En cause d’appel, l’assureur justifie du paiement de cette somme directement auprès de la société [H] [X], au titre notamment du remorquage du véhicule à partir d’un garage, le 5 mars 2020, et de son stationnement dans le parc de la fourrière, du 12 mars 2020 au 29 septembre 2020, de sorte que la MACIF ne pouvait être condamnée à payer cette somme à son assuré.
Le jugement est infirmé sur ce point.
Dès lors que M. [Y] ne justifie pas de l’accord de son assureur sur le surplus de la somme réclamée, il ne peut qu’être débouté de sa demande complémentaire.
II. Sur la demande en dommages-intérêts
Vu les articles 1231-1 et 1353 du code civil ;
En l’absence de faute de l’assureur, le jugement est confirmé en ce qu’il a rejeté la demande de M. [Y] d’indemnisation de son préjudice financier et de son préjudice moral.
III. Sur les dépens et l’article 700 du code de procédure civile
Le tribunal a :
— condamné la MACIF à payer à M. [C] [Y] la somme de 1 000 euros au titre de l’article 700 du code de procédure civile ainsi qu’aux dépens de l’instance dont distraction ;
— rejeté les demandes formulées par la MACIF sur ce fondement.
Compte tenu de la solution retenue par la cour, ces chefs du jugement sont infirmés.
Pour des motifs d’équité, il ne sera pas fait application de l’article 700 du code de procédure civile au bénéfice de l’une ou l’autre des parties qui seront toutes les deux déboutées de leur demande formée de ce chef tant en première instance qu’en cause d’appel.
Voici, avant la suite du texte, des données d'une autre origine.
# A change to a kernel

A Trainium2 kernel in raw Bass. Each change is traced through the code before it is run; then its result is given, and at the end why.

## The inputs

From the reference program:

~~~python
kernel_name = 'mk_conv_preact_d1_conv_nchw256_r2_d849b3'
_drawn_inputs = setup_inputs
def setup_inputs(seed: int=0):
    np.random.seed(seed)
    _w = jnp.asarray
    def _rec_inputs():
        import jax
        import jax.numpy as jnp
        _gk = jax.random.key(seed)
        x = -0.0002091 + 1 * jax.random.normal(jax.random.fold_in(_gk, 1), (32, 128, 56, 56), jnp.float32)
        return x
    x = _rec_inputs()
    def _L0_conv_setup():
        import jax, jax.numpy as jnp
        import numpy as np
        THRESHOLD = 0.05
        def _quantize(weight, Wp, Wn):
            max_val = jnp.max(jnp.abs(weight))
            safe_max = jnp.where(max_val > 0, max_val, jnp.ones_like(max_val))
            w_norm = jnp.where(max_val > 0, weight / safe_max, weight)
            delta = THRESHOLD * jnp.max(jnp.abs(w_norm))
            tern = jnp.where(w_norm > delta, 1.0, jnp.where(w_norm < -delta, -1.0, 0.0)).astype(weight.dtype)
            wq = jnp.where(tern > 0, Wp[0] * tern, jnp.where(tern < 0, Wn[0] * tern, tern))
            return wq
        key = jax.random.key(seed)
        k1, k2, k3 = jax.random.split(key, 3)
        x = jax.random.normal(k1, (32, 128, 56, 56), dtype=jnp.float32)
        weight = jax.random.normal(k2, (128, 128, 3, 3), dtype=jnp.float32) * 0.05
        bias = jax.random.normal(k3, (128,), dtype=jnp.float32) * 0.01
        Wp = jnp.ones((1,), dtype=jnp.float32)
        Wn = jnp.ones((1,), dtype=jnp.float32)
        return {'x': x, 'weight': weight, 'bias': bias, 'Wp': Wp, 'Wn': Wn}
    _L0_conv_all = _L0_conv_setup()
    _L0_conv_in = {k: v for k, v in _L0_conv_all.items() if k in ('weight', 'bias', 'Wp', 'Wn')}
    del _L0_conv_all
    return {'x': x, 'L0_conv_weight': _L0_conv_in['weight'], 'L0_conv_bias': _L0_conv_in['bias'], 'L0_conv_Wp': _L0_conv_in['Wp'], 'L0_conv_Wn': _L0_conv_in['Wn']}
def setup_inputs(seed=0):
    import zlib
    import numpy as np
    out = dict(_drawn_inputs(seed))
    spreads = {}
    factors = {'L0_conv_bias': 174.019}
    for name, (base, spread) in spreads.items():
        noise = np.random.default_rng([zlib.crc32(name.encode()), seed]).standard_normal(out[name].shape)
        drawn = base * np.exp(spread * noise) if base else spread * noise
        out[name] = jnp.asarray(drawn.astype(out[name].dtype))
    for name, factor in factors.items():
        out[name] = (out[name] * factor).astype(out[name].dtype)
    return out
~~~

Chacune supportera la charge des dépens par elle engagés.
PAR CES MOTIFS
LA COUR
Statuant en dernier ressort, contradictoirement et publiquement par mise à disposition de la décision au greffe,
Confirme le jugement en ses dispositions soumises à la cour, sauf en ce qu’il a condamné la MACIF à payer à M. [B] [Y] la somme totale de 6 000 euros au titre des frais de gardiennage et la somme de 1 000 euros au titre de l’article 700 du code de procédure civile outre les dépens de l’instance, dont distraction ;
Statuant à nouveau des chefs infirmés et y ajoutant,
Déboute M. [B] [Y] de ses demandes d’indemnité d’assurance formulées au titre des frais de gardiennage ;
Dit n’y avoir lieu à condamnation au titre de l’article 700 du code de procédure civile tant en première instance qu’en cause d’appel ;
Dit que chacune des parties supportera la charge des dépens par elle engagés tant en première instance qu’en cause d’appel.